Weddings Parties Anything singles chronology
| "Darlin' Please" (1989) | "Streets of Forbes" (1989) | "The Wind and the Rain" (1989) |

= Streets of Forbes =

"Streets of Forbes" (Roud # 20764) is an Australian folksong about the death of bushranger Ben Hall. The song is one of the best-known elements of the Australian folk repertoire. It has been recorded by many folk and popular artists and groups including The Bushwhackers, Gary Shearston, Niamh Parsons, June Tabor, Show of Hands, and Weddings Parties Anything. English folk singer Martin Carthy sings the song on his 1968 album But Two Came By with Dave Swarbrick.

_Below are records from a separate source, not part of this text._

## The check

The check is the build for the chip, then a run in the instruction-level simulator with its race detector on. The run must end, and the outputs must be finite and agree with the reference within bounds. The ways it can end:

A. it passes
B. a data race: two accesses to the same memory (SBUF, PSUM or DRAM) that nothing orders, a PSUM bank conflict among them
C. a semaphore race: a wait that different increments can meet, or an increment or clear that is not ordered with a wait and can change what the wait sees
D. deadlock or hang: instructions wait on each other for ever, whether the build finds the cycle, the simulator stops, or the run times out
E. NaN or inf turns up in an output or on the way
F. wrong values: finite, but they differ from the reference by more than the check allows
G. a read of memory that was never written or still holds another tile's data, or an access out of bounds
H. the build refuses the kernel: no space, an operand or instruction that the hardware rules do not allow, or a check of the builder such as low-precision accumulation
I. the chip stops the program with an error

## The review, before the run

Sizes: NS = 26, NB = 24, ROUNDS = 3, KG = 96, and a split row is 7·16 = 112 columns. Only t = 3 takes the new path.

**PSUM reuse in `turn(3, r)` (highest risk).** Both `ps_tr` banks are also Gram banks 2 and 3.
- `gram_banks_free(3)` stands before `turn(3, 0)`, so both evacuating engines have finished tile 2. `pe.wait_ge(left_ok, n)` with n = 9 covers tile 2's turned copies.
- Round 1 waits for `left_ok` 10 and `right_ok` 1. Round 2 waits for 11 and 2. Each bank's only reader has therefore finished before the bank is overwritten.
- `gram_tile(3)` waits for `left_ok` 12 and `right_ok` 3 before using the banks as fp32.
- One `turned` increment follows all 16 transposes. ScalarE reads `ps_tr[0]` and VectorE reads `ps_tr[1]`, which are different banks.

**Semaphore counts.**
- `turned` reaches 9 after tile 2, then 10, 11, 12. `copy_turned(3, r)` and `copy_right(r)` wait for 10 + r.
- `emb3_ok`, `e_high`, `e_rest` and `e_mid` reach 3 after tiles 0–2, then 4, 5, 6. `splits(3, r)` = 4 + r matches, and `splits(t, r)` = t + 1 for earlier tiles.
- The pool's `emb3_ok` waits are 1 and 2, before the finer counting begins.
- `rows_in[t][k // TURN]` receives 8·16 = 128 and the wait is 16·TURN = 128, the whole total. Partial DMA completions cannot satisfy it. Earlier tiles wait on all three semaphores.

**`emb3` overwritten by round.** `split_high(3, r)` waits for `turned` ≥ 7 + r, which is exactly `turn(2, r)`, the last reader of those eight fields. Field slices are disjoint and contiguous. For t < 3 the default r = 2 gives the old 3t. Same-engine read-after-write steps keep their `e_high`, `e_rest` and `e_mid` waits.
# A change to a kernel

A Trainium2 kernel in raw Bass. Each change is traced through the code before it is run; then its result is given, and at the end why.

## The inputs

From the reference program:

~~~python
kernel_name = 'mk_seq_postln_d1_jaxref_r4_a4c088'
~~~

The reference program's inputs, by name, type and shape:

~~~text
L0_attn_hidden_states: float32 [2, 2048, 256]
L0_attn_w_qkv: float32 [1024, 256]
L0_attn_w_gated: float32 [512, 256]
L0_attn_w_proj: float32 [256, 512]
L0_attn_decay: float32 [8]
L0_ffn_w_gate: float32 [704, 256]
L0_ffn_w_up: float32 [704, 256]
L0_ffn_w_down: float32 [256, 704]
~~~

Paul Kelly made his public debut singing the Australian folk song "Streets of Forbes" to a Hobart audience in 1974. "The Streets of Forbes" is usually listed as traditional or anonymous, but Gary Shearston writes that "there are reasons for thinking John McGuire, (Ben Hall's brother in law), may well have been the original author".

==Lyrics==
The song recounts how Ben Hall left his station and became a bushranger for three years and was then shot dead by police in 1865. The song paints Hall in a sympathetic light, and portrays the police as corrupt, brutal and cowardly.

===Cultural references===
Forbes is a small town in New South Wales, a state of Australia. At the time of Ben Hall, Forbes was part of the Colony of New South Wales, in turn part of the British Empire.

"Lachlan men" refers to people living near the Lachlan River, which runs through Forbes.

A station is a large Australian livestock farm.

"Traps" and "troopers" are old Australian terms for the police.

Gilbert and John Dunn were two other bushrangers who were members of Ben Hall's gang.

Bushrangers were rural outlaws in colonial Australia, who typically engaged in robbery and theft.

Goobang Creek is a small tributary of the Lachlan River.

The Bill Dargin (also known as Billy Dargin) mentioned in the song was an Aboriginal Australian tracker employed by the police to find Ben Hall.

"Prad" is old Australian slang for a horse.

"One thousand pounds" refers to the British pound, the currency of Australia during colonial times. In 1910 it was replaced by the Australian pound. In 1966 the Australian dollar became the official currency.